Ellie ferma les yeux un instant, se laissant envahir par les souvenirs qui remontaient doucement à la surface. Les premiers, les plus doux, étaient ceux de l'époque avant tout. Avant les foyers, avant les changements, avant que la petite fille pleine de vie, toujours en train de rire et de courir partout, ne se transforme en la jeune femme qu'elle était aujourd'hui.
Elle se souvint de son premier jour en CE1, le premier jour où elle rencontra Anaïs. Elle n'avait que six ans à l'époque. Elle était une enfant pleine d'énergie, tout le temps prête à s'amuser, à courir et à jouer au foot avec les garçons dans la cour de récréation. Anaïs, elle, était plus calme, plus posée, mais elles s'étaient rapidement liées d'une amitié solide. Ellie était l'une des rares filles à pouvoir courir et jouer sans se soucier des règles, sans craindre d'être jugée. Anaïs l'avait observée, fascinée, admirative de sa spontanéité et de sa liberté. Leur lien était né à ce moment-là, fort et sans condition. Elles se complétaient parfaitement, comme deux pièces d'un puzzle qui ne pouvait être séparées.

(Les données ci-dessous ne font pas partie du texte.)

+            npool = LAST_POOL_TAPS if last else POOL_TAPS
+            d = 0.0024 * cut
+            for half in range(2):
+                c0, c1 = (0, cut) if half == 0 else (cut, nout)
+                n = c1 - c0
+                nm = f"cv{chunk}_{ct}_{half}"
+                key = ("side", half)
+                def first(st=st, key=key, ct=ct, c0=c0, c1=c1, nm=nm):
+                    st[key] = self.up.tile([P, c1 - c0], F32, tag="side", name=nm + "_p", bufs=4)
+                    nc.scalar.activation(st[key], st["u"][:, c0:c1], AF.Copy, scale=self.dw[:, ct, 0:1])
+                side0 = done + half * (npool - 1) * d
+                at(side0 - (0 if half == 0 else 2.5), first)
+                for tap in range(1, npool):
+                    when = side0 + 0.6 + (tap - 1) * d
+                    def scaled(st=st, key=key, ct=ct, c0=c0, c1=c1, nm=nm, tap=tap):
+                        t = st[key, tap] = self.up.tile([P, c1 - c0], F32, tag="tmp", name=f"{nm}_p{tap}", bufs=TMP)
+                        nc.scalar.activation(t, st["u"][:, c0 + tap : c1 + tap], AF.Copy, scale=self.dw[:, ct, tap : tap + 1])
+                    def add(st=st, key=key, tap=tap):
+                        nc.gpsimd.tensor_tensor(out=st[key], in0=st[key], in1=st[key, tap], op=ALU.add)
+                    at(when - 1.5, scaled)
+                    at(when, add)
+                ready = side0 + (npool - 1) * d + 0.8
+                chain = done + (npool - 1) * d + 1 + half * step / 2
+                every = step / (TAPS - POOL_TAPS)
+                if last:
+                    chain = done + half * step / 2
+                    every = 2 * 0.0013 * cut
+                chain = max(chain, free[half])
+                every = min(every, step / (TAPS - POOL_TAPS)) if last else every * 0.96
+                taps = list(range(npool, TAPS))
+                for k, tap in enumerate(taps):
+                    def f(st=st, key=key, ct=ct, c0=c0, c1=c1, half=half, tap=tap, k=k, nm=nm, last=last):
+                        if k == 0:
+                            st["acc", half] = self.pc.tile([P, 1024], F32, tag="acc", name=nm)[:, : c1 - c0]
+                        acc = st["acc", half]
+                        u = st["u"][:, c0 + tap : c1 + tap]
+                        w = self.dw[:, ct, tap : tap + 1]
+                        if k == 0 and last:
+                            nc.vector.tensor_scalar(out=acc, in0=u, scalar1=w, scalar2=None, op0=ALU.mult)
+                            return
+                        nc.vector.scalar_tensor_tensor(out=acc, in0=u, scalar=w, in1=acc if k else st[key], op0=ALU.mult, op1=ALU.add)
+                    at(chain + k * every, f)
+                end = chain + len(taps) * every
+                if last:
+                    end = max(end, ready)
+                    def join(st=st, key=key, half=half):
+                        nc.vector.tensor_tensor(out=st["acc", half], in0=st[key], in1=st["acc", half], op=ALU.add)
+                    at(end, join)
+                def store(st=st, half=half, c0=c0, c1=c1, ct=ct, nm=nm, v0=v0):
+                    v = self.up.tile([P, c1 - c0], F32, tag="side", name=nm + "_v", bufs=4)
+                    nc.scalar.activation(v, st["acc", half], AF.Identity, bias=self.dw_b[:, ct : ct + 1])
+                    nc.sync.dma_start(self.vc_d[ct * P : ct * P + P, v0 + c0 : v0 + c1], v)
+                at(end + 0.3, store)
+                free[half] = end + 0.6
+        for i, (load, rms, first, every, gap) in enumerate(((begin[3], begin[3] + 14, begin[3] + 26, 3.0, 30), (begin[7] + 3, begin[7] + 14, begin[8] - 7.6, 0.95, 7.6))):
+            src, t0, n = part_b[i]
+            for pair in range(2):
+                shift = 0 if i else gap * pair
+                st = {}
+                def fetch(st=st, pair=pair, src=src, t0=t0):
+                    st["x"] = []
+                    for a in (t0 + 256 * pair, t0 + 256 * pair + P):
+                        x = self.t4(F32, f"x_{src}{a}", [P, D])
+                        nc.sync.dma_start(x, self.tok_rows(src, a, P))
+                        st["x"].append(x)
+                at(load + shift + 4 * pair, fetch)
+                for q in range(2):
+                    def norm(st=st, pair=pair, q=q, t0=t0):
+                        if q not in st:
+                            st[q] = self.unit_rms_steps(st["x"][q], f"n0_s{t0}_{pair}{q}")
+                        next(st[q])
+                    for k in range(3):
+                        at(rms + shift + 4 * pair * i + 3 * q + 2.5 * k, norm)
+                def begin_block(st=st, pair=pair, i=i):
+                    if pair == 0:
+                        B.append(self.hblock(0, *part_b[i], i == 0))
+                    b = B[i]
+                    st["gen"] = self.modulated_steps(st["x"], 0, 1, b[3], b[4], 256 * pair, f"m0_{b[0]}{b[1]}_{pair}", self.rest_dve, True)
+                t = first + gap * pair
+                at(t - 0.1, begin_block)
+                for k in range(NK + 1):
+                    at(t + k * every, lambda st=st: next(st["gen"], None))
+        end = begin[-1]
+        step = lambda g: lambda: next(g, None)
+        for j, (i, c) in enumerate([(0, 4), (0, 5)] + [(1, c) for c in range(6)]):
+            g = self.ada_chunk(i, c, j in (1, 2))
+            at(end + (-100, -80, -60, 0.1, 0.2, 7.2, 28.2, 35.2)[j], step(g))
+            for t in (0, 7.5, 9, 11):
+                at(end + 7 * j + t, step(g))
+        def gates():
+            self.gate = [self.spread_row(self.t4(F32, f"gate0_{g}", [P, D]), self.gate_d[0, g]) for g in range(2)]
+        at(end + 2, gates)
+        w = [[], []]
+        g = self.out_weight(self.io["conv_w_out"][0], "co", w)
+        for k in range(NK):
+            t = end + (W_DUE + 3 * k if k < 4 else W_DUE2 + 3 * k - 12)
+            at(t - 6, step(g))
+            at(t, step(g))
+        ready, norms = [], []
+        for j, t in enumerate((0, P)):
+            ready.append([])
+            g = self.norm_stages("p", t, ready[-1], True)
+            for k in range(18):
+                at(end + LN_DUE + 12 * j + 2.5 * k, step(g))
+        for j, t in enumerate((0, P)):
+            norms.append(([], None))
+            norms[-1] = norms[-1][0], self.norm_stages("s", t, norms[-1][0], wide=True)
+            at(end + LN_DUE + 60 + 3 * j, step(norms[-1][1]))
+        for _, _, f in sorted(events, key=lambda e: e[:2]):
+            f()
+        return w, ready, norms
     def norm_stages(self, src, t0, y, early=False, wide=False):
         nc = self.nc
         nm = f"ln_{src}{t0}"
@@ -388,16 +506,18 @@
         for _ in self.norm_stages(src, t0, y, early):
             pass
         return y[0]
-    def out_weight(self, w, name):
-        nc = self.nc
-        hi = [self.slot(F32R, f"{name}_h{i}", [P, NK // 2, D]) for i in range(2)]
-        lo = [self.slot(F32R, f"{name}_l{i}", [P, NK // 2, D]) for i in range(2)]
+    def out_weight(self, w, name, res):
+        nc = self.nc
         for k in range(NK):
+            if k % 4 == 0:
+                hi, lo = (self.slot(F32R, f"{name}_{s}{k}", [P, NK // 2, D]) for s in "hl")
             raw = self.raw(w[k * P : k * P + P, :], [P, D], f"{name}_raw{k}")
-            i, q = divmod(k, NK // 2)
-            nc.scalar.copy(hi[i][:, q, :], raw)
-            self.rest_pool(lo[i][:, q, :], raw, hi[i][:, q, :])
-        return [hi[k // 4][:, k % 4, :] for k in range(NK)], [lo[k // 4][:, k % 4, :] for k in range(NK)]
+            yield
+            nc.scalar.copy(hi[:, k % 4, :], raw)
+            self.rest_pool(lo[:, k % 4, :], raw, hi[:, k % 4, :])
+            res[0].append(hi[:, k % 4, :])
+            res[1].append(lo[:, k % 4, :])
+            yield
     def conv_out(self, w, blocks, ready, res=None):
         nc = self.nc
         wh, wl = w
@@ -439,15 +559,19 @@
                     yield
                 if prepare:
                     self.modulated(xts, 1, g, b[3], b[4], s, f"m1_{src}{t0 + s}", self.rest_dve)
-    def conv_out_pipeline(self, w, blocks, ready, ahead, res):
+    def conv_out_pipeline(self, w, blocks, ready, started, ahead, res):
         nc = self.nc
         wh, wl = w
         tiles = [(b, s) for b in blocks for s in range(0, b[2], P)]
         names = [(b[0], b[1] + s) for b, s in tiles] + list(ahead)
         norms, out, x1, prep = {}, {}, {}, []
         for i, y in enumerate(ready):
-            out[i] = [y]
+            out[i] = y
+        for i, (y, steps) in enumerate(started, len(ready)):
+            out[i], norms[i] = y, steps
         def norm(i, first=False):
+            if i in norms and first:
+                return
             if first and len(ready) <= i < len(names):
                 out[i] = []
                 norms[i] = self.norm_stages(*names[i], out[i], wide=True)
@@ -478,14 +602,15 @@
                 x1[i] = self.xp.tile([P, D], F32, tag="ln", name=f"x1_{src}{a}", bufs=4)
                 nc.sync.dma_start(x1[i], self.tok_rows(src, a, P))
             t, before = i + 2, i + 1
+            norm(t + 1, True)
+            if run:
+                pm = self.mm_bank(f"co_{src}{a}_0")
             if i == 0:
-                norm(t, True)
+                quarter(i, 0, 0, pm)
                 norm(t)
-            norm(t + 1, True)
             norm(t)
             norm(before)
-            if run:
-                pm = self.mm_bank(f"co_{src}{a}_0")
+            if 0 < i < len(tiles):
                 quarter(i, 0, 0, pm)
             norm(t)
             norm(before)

Les années passèrent, et cette complicité ne fit que se renforcer. Au collège, Ellie était toujours là, à trainer dans la cour avec des garçons, à défendre ses amis et à faire rire tout le monde. Anaïs était plus réservée, mais elle était son soutien, toujours présente. Lors des fêtes de fin d'année, lorsque le club de théâtre, de danse présentait ses spectacles, Ellie n'hésitait pas à être là pour elle, à l'encourager, même si cela ne l'intéressait pas toujours. Anaïs était sa meilleure amie, la personne avec qui elle pouvait tout partager, tout, sauf une chose.

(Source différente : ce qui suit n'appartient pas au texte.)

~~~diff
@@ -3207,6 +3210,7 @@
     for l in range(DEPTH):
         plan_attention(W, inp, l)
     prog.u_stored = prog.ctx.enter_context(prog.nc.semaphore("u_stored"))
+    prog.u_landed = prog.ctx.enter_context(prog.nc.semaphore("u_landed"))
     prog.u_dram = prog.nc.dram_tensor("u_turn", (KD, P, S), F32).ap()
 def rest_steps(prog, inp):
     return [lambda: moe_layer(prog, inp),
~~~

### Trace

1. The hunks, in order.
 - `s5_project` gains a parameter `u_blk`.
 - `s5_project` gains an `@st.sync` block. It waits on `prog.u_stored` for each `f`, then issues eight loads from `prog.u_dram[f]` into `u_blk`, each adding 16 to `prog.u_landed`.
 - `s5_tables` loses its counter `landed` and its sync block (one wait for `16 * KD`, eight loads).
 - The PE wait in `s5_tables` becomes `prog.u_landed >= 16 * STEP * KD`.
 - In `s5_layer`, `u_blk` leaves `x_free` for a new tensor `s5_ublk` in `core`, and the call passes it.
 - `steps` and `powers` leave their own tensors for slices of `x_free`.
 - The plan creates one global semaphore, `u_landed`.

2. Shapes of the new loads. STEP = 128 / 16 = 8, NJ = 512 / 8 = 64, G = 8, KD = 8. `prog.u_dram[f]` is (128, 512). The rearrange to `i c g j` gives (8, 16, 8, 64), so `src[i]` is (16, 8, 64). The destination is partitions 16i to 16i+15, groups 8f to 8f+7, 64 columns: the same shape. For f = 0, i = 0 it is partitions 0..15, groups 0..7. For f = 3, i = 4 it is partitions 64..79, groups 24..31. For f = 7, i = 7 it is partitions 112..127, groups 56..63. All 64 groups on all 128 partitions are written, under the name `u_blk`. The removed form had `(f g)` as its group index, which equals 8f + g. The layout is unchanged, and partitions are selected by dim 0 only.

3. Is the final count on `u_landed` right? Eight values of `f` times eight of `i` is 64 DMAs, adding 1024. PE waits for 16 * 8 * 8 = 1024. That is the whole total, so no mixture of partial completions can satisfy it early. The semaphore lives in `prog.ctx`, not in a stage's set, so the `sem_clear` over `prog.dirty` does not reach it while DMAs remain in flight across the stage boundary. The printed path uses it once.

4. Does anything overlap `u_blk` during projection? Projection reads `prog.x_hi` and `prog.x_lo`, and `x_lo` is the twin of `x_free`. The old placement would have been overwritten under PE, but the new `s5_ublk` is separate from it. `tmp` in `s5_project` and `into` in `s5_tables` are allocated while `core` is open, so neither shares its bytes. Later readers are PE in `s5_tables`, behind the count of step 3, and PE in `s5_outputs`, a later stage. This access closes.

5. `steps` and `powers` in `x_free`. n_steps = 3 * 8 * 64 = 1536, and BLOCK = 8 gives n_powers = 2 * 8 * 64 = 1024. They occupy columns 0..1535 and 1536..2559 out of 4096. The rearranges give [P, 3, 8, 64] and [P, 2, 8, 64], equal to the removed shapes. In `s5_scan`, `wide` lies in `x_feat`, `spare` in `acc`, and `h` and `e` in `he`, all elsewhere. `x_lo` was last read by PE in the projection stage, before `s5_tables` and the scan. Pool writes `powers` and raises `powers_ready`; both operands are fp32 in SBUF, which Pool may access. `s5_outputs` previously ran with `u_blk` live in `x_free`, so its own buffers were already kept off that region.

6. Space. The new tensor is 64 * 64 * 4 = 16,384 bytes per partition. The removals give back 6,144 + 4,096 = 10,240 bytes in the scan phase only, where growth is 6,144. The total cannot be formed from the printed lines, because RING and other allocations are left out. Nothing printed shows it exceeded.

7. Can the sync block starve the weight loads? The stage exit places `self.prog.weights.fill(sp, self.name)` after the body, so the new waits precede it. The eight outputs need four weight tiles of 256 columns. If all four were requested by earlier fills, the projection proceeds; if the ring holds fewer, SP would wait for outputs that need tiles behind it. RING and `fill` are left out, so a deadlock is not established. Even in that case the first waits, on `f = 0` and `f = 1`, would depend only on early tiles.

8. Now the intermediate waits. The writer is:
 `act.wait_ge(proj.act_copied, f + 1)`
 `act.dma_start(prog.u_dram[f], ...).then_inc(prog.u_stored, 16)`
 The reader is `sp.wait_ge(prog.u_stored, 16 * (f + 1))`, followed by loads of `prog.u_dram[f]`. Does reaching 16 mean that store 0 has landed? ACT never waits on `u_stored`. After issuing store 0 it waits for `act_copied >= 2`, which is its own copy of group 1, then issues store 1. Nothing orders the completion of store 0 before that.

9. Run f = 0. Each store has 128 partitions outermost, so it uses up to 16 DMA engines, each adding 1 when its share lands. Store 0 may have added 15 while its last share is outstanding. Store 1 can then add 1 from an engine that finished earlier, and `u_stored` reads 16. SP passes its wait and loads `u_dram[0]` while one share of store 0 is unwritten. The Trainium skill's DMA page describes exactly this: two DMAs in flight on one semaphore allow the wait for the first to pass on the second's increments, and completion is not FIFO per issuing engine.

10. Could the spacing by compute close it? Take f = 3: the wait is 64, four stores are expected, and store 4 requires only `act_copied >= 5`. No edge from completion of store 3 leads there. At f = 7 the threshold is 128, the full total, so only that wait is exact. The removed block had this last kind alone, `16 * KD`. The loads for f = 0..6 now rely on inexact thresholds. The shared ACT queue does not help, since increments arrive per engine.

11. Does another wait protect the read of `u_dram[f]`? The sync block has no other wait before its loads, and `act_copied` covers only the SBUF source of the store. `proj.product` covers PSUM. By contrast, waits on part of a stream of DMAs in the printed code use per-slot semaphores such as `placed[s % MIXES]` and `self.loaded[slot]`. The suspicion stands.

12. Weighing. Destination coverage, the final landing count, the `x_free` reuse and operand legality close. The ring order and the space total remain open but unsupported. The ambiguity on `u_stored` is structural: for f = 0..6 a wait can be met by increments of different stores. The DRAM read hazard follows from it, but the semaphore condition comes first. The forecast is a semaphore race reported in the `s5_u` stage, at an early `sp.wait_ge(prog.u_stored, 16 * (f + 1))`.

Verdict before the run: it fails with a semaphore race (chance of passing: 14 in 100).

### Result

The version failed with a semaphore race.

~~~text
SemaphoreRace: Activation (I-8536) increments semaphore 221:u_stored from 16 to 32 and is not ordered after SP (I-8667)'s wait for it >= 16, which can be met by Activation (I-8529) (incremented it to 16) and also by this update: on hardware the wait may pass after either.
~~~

Elle n'avait jamais osé lui parler de sa vie à la maison.
De ces foyers d'accueil, de l'indifférence glaciale qu'elle y avait vécue, de cette solitude cruelle. À chaque nouveau foyer, elle pensait que ce serait le dernier. Mais non, les familles d'accueil se succédaient, et les traumatismes aussi.
Les gens qui l'accueillaient n'étaient jamais les mêmes, mais il y avait toujours ce même vide, ce manque de chaleur humaine.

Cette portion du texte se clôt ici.